A la entrada de Brión nos deshicimos de los disfraces (aunque Sara siguió usando ropas de hombre y sombrero ancho para recogerse el cabello), y continuamos adelante. Llegamos a Noia al mediodía, cruzamos sus estrechas y señoriales calles, y bajamos hacia la ría con la esperanza de encontrar una barca que navegara hacia el norte a lo largo de la costa. Unos viejos descansaban sentados sobre unos cubos de madera y al fondo, recortadas contra un monte, se veían numerosas barquichuelas abandonadas en la arena. Respiré con placer el aire salado; ¿sería éste el principio de la libertad? Naturalmente, nuestra llegada había llamado la atención de los lugareños y avanzábamos rodeados por un grupo de niños que corrían al paso de nuestros caballos profiriendo alaridos. Los viejos se nos quedaron mirando mientras nos acercábamos.

– ¿Qué buscáis? -preguntó uno de ellos.

– Una embarcación de cabotaje que nos lleve al muelle de Finisterre.

– Hasta la pleamar no la hallaréis, señor.

– ¿Cuánto falta? -pregunté inquieto; necesitaba tiempo para hacer lo que tenía que hacer.

– Unas diez o doce horas -dijo otro con una sonrisa malévola en los labios.

– ¿Por quién debo preguntar?

– Por Martiño. Él tiene la barca más grande. Transporta ganado y mercancías desde Muros al cabo Touriñán.

– ¿Admite pasajeros?

– Si pagan bien…

– Pagaremos bien.

– Entonces os llevará donde queráis.

– ¿Hay algún lugar para descansar hasta que suba la marea? -quiso saber Jonás.

– La taberna está ahí mismo -intervino uno de los niños señalando con el dedo hacia una hilera de casas bajas pegadas a la playa-. Mi padre os atenderá. Es el dueño.

Acompañé a Sara y a Jonás hasta la puerta del establecimiento y les anuncié que les abandonaba por unas horas.

– ¿No entras con nosotros? -se sorprendió Sara.

– No puedo -le expliqué poniendo la palma de mi mano sobre su mejilla-. Debo hacer algo muy importante. Pero estaré de vuelta antes de que suba la marea. Te lo prometo.

– ¡Yo quiero ir con vos! -protestó mi hijo. -

No. Lo que tengo que hacer, debo hacerlo solo. Además, tú debes cuidar de Sara hasta mi regreso.
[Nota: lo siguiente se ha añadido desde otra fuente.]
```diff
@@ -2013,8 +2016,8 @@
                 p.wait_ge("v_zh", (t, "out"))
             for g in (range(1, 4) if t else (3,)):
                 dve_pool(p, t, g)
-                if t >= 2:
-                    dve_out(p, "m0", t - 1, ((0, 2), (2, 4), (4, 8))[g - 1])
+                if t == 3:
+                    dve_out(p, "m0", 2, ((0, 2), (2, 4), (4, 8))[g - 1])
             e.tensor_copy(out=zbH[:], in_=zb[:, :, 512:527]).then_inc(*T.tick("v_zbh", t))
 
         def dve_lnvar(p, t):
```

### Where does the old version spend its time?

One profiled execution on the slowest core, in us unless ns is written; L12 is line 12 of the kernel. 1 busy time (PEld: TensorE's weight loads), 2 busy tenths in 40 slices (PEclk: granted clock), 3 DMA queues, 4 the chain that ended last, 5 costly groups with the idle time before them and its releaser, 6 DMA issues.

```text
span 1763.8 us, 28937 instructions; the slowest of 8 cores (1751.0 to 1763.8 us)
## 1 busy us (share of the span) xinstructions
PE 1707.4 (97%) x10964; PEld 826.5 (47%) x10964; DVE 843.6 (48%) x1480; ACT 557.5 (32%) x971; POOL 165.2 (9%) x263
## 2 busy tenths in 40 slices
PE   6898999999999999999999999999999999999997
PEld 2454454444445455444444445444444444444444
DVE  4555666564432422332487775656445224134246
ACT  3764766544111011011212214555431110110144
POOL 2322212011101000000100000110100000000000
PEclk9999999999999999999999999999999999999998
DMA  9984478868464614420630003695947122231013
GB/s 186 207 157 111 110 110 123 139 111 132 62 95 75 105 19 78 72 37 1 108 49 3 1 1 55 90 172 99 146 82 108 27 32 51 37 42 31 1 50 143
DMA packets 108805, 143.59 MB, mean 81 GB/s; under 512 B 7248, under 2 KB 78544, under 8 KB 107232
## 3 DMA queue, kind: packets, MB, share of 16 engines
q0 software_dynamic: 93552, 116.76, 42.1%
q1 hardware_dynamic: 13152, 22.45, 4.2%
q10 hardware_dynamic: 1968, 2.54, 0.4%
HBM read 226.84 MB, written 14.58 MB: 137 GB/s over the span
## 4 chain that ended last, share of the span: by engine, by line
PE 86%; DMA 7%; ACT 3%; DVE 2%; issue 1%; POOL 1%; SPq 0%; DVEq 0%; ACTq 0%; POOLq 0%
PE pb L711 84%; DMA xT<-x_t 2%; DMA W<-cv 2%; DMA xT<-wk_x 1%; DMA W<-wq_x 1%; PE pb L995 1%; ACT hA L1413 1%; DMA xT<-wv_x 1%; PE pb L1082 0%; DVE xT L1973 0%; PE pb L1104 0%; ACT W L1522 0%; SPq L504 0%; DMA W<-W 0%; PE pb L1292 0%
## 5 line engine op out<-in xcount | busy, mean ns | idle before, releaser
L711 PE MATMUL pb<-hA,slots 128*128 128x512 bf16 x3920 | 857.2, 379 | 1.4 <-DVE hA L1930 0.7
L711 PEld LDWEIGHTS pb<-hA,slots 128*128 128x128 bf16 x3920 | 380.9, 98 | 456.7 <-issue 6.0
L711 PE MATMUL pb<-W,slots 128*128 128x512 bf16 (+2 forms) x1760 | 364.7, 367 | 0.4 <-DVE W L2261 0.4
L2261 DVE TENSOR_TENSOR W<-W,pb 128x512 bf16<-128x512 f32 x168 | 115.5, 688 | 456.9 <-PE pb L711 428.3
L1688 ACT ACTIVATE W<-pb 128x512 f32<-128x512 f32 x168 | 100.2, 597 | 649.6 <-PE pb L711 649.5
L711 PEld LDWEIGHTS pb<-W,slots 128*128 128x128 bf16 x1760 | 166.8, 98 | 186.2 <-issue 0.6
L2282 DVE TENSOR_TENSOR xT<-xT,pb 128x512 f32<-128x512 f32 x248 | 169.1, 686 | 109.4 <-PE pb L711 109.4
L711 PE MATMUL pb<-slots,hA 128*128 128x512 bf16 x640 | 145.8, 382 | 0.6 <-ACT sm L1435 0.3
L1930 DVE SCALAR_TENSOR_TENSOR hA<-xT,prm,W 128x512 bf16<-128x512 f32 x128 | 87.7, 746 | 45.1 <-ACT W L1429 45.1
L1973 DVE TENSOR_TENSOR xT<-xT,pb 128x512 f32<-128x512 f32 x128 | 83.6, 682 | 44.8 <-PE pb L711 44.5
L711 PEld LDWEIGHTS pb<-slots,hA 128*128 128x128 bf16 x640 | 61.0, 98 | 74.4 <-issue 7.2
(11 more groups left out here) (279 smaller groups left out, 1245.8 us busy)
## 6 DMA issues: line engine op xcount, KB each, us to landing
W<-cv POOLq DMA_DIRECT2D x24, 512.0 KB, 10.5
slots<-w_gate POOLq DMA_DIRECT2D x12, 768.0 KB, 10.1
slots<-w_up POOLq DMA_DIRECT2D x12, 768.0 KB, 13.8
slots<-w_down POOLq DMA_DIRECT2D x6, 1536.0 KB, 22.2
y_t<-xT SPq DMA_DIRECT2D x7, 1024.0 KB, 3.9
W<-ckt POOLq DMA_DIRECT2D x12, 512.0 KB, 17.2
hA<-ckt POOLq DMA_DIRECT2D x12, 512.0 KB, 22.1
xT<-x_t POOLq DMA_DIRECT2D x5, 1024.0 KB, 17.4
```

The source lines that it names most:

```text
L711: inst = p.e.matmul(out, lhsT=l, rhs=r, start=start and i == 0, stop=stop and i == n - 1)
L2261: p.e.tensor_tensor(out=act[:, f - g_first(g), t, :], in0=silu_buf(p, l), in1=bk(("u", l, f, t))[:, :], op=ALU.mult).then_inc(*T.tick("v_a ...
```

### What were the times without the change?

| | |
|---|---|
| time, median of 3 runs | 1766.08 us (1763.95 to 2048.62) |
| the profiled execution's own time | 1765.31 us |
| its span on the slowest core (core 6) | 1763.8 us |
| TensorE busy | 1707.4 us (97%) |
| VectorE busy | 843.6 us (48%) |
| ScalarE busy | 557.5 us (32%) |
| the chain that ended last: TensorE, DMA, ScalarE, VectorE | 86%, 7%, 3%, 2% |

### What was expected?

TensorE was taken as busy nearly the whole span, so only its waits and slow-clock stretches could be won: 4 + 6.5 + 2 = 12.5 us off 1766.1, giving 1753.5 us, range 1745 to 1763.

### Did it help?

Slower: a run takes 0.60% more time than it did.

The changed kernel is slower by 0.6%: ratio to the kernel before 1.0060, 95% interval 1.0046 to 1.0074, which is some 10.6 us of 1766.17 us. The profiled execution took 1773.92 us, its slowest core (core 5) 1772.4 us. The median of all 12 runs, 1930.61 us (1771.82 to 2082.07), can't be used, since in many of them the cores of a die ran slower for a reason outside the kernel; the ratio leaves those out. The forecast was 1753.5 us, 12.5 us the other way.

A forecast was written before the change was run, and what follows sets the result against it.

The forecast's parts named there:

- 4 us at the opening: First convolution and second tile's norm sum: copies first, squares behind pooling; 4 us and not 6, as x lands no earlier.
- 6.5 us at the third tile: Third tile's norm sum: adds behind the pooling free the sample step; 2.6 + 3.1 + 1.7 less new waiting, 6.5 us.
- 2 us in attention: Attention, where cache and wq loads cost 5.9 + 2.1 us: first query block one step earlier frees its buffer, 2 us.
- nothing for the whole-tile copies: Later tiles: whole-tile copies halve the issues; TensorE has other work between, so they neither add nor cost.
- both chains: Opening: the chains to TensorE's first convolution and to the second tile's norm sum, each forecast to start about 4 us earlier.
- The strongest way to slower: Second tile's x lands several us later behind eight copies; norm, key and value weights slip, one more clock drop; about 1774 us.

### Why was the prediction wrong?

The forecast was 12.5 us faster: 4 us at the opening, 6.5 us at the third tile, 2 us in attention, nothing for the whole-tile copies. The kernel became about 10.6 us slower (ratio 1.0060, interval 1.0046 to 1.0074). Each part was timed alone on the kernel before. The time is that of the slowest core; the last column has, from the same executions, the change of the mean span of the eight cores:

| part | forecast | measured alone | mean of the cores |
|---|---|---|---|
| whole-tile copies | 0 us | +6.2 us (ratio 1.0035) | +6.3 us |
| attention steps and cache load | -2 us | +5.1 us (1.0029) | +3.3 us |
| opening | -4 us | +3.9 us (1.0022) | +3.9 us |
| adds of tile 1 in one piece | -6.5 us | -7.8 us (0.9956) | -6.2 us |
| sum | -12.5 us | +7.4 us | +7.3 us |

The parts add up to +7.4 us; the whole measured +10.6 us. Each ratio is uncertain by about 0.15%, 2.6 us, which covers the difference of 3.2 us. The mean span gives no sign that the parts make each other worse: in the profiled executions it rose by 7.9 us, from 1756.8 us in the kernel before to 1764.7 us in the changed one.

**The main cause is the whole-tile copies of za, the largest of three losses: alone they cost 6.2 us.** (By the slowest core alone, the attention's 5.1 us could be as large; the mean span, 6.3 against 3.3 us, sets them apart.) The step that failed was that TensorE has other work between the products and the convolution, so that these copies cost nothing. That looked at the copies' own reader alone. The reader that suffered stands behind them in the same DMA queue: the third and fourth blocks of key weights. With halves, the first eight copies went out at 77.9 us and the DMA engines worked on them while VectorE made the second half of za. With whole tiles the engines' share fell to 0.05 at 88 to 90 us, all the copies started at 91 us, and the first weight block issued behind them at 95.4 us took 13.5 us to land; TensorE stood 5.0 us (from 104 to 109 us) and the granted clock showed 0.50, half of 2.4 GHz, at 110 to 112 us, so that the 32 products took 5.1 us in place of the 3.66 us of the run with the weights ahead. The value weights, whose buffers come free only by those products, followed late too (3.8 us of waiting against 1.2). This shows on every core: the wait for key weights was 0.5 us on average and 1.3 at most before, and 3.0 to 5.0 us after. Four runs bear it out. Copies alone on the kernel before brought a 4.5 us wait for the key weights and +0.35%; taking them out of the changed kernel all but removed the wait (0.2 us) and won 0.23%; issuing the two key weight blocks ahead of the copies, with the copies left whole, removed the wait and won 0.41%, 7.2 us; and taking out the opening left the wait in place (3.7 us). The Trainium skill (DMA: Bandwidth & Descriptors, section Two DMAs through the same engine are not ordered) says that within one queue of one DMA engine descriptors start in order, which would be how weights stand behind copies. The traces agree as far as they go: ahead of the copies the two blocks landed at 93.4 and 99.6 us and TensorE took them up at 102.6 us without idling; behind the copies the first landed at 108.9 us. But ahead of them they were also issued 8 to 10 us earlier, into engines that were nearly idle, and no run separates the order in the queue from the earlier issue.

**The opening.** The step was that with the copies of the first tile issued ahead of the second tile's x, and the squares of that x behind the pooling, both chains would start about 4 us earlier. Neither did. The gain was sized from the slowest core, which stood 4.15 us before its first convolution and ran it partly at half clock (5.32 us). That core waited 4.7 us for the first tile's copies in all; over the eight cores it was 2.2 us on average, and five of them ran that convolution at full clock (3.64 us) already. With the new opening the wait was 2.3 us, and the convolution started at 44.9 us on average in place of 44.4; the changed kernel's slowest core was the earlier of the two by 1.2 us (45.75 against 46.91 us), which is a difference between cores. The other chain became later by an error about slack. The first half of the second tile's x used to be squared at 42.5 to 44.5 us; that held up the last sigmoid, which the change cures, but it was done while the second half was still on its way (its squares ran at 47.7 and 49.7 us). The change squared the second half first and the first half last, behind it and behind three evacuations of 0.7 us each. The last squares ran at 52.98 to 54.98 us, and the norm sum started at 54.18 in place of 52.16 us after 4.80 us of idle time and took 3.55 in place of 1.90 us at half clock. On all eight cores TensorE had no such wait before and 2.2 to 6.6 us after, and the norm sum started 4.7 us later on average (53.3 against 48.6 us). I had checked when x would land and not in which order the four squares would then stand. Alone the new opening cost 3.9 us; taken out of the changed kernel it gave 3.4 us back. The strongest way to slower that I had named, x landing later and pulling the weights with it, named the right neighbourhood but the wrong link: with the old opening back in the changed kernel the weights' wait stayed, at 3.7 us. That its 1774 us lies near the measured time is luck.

Le entregué a Jonás las riendas del caballo y me alejé de la ría caminando, internándome de nuevo en las callejuelas empedradas. Mis pasos me llevaron, como si conocieran el camino, hasta el pequeño cementerio de la iglesia de Santa María. ¿Cuántas veces había escuchado de boca de los viejos maestros sus propias muertes ocurridas en este mismo lugar? No me cabía ninguna duda de que el destino había reservado para mí la misma experiencia. Y estaba preparado.

Me detuve frente a los montones de losas apiladas, unas sobre otras, contra los muros de la iglesia y me recreé contemplando los dibujos grabados en ellas desde tiempos inmemoriales. Según la tradición, la barca de Noé se detuvo en Noia tras el Diluvio Universal y aunque esto, naturalmente, no era más que un mito, este mito ocultaba una verdad mucho más importante y secreta. Es cierto que después de un gran desastre que asoló la tierra, una nao había arribado hasta Noia. Pero no era Noé quien viajaba en ese barco, como tampoco era Santiago quien estaba enterrado en Compostela.

Volví a fijar mi atención en las lápidas. Aquellas piedras que, en apariencia, no eran sino tapas de sepulcros, estaban llenas de símbolos, imágenes y emblemas mistéricos, y carecían por completo de cualquier inscripción que permitiera identificar a su supuesto y fallecido propietario. No tuve ninguna dificultad para entender los grabados a pesar del tiempo transcurrido desde que había estudiado aquel lenguaje y, a través de ellos, recibí las voces lejanas de quienes, como yo, habían llegado hasta allí abandonando para siempre una vida anterior, renunciando a sus viejas creencias y fidelidades en pos de una nueva verdad.

– ¿Entendéis lo que dicen? -preguntó una voz a mi espalda.

No me volví. Fuera quien fuera, me había estado esperando.

– Sabéis que sí -repuse serenamente.

– Aquel montón de laudae sepulcralis no tiene inscripciones.

Elegid la vuestra.

– Cualquiera servirá, no os preocupéis.

– ¿Habéis comido algo, señor?

– No.

– Pues acompañadme, por favor. Entrad conmigo en la iglesia.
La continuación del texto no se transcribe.